Watching both his parents struggle with drug addiction and forced to fend for himself, he went down a path of petty crime that led to a 10-year prison bid. During his incarceration he fell in love with hip-hop and used it to sustain himself during the toughest times. Maino says he saw his options after his release in 2003 as either enduring the ups and downs of the music industry or going back to the streets.
“And I knew I didn’t want to go there,” he says. “One thing prison taught me was a degree of patience.”
The patience has paid off: First with the club banger, “Hi Hater,” then with a gold certified follow-up, the T-Pain-assisted “All The Above.”
Maino debuted on a Summer Jam stage last year; Alicia Keys asked him to perform with her.
“I had never been on a stage of that magnitude,” he says of the experience. “It wasn’t so much about the people; it was her.
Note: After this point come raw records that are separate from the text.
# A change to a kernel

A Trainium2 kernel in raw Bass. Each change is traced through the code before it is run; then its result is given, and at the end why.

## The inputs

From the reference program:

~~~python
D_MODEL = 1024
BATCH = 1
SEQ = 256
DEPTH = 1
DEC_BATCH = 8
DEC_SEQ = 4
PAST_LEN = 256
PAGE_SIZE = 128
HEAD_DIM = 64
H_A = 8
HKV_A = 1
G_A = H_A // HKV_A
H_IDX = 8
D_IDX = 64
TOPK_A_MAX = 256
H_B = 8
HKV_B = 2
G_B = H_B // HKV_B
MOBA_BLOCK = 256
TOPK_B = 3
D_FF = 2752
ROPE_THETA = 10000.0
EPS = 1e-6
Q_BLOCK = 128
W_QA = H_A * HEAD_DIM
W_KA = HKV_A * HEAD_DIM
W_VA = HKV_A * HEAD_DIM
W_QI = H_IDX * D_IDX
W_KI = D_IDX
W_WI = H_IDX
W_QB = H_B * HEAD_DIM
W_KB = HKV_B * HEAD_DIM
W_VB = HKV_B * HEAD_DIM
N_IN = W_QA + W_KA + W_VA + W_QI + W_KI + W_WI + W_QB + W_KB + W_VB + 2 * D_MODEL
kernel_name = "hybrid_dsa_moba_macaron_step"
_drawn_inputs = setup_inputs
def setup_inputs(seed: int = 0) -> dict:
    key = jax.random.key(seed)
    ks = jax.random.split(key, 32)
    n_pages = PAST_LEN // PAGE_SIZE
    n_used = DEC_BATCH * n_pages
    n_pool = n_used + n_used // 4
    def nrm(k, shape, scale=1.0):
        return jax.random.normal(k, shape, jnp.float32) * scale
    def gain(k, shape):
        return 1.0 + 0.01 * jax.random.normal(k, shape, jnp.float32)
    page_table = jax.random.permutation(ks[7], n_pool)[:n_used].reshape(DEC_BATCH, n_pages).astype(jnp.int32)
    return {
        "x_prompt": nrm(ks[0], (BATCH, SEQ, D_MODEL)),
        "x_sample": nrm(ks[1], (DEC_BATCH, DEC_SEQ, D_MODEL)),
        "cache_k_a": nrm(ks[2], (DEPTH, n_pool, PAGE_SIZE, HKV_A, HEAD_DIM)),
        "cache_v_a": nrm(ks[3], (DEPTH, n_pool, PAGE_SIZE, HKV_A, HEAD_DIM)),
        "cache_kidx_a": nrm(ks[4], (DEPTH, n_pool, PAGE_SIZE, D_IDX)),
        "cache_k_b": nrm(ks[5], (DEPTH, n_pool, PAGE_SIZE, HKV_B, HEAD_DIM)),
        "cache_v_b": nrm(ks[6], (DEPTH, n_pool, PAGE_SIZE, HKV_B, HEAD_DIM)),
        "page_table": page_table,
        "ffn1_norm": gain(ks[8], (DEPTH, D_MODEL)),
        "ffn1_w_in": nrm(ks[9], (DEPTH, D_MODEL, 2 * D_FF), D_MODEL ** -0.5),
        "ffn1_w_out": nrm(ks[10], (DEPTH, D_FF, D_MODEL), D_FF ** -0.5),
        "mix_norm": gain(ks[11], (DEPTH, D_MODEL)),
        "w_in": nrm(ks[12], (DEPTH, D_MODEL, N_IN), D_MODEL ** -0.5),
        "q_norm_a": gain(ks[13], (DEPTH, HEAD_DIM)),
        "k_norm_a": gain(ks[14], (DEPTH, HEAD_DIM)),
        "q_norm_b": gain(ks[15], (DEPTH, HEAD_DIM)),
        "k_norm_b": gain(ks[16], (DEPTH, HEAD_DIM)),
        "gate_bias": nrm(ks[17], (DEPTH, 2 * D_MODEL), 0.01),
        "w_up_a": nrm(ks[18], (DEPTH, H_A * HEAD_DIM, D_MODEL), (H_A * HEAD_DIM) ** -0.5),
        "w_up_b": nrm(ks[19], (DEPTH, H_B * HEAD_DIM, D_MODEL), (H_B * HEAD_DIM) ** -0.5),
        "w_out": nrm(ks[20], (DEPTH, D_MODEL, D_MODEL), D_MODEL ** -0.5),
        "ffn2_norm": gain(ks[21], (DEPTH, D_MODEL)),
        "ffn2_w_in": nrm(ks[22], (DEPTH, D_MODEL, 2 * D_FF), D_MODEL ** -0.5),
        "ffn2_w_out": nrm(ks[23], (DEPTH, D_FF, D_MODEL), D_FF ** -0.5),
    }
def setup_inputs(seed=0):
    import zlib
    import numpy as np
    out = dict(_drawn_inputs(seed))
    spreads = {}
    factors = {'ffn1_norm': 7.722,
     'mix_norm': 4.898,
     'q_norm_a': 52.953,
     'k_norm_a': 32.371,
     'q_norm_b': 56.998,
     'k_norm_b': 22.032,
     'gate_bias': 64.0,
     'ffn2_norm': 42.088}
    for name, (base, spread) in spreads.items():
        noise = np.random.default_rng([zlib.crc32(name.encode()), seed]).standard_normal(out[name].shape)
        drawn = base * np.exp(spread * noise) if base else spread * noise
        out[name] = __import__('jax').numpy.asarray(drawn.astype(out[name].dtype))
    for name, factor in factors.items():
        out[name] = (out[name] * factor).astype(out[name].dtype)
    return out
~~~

I was intimidated by her star power a little bit.”
The rapper laughs as he remembers being backstage before the performance.
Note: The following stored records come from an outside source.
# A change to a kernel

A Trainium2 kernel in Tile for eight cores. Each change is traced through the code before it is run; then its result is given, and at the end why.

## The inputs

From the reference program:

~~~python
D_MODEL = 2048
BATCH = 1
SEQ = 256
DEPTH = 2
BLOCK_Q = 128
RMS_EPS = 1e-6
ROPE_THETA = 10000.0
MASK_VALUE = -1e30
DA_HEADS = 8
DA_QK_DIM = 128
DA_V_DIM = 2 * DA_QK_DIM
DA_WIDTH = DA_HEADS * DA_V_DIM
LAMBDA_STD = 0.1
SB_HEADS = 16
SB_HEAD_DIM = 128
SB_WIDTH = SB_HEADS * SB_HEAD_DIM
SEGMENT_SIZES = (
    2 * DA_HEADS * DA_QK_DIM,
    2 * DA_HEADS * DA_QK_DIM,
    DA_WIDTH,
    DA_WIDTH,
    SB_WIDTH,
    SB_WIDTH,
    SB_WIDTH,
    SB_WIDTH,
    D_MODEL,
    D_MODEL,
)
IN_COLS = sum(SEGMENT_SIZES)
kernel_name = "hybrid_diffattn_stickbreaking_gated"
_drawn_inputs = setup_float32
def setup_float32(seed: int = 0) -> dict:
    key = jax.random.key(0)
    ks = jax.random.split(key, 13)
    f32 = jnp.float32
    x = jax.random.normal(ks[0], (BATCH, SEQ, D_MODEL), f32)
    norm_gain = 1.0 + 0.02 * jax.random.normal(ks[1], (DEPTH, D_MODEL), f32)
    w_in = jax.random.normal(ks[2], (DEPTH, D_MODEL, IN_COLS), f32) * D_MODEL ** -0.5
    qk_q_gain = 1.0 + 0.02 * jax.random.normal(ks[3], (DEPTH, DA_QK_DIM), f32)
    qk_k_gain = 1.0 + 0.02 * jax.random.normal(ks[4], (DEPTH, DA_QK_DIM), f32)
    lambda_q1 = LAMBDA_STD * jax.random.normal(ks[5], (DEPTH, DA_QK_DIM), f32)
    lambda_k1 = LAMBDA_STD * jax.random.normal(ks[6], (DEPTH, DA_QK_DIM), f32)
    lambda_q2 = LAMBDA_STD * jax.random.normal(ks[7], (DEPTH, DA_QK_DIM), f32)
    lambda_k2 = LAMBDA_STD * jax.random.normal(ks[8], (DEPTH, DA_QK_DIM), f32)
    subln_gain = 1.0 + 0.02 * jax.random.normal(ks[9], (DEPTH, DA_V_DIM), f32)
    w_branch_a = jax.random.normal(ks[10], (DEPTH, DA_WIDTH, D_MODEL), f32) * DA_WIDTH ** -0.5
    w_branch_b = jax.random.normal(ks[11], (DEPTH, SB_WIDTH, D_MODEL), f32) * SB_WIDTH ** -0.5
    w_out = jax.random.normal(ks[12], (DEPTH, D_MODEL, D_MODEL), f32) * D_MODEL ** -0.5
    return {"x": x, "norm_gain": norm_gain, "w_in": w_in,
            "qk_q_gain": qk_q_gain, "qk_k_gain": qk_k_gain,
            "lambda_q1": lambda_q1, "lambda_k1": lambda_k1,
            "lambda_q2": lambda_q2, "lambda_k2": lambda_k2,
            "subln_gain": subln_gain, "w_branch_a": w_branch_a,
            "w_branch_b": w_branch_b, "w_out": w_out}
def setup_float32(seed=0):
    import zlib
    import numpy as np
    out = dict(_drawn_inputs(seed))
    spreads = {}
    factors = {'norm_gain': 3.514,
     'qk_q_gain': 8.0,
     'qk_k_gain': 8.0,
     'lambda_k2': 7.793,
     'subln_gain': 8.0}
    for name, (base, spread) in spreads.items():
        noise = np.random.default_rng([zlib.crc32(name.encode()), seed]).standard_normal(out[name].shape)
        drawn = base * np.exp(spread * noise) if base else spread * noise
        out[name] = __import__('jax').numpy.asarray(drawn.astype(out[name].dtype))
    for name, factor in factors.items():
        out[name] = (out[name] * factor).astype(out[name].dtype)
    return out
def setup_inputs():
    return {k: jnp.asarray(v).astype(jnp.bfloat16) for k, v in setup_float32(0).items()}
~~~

“The mic was getting moist in my hand,” he says. “Messing up my show is one thing, but messing up Alicia Keys’ show is another. I would be the laughing stock of the industry.”
But they pulled it off, and Maino is far from the butt of anyone’s jokes. Gaining a buzz through mixtapes and the song “Rumors,” in which he breaks down some of the more notorious whispers of the hip-hop industry, he finally connected with “Hi Hater.”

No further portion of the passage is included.